Tagged as: Crushes, Three is a crowd, Troubled relationships<< Previous question   Next question >>
Question - (5 October 2013) 2 Answers - (Newest, 6 October 2013)
A female United States age 30-35, anonymous writes:

Sorry for the long read, I don't know what to do and don't really have anyone to tell this all to. I love my boyfriend, we've been together for 4 years. We're both 23 years old and each other's second serious relationship. But for some reason I just can't stop thinking about this other guy...It's been about 9 months? and it just won't go away. So to give background on my relationship with my boyfriend, all our friends and family love us together.
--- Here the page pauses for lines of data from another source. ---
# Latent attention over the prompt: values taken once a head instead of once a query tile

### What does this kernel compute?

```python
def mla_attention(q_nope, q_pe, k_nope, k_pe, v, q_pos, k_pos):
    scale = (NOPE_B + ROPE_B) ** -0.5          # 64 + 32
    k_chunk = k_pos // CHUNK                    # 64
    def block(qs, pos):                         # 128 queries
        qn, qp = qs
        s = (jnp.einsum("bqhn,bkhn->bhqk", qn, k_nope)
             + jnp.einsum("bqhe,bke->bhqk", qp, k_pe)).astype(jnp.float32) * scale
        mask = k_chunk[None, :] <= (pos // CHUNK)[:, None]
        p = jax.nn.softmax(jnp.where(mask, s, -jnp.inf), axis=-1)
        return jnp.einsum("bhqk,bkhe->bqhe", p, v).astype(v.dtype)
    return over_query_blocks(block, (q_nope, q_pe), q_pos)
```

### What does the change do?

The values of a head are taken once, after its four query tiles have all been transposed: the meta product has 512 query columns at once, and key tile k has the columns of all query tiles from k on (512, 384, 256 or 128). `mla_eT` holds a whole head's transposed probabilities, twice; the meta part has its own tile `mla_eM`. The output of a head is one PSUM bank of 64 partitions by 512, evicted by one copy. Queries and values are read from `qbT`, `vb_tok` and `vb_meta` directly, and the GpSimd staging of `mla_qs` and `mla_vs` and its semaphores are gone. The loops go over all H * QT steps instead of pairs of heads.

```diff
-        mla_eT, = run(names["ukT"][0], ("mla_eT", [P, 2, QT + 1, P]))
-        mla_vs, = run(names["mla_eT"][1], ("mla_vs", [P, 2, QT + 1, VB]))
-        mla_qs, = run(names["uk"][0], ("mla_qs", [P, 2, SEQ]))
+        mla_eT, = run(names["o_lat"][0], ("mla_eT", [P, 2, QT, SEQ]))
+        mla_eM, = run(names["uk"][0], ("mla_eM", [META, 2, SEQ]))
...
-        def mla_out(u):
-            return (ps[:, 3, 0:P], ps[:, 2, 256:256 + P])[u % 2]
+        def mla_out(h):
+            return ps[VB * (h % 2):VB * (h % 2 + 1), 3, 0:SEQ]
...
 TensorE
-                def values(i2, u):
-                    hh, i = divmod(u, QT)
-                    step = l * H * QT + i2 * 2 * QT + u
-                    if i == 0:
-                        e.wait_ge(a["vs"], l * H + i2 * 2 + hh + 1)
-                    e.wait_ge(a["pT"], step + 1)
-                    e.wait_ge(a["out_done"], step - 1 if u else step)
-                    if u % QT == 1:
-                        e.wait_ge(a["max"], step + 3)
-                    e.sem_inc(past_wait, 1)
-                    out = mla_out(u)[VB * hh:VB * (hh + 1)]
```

People pretty much assume we'll get married one day because we're such a great couple and have a good relationship. I mean yeah we get along great and we're the "ideal" couple. I'm still in college but he graduated about a year ago. We talk about our future etc.

SO, I met the other guy in one of my classes. We're the same major so I didn't actually know him but I'd always see him in classes and he was really nice but I didn't pay attention to him, even forgot about him. It wasn't until I was studying with a friend and we ended up studying together because we recognized each other from class at the library. I was just whatever, stressed out about the test but he helped me study and I thought wow he's a nice guy. Then the quarter ended and a new one started, turned out he was in 2 classes with me. One was a night class which I knew no one in but saw him so I said hi. We ended up talking while walking back to our cars (it was a long walk) he was so nice and easy to talk to that I was looking forward to this once a week night class. Then turned out he drops that class...I felt so hurt like did I scare him away? Then I felt really sad I wouldn't have that class with him anymore...Whoa what's going on. I have a boyfriend why am I thinking about this guy? So I tried to distance myself from him in the other class but he'd say hi and ask me about the other class he dropped and sorry he left me in that class. I still thought about him...Then I started to have dreams about him!! Nothing romantic though. Just random dreams of everyday things stupid things. Then he adds me on FB...so I know he knows I have a bf. He must have looked me up too? But we have mutual friends. He's just nice as usual, never flirts with me. Just talks about school or work as usual.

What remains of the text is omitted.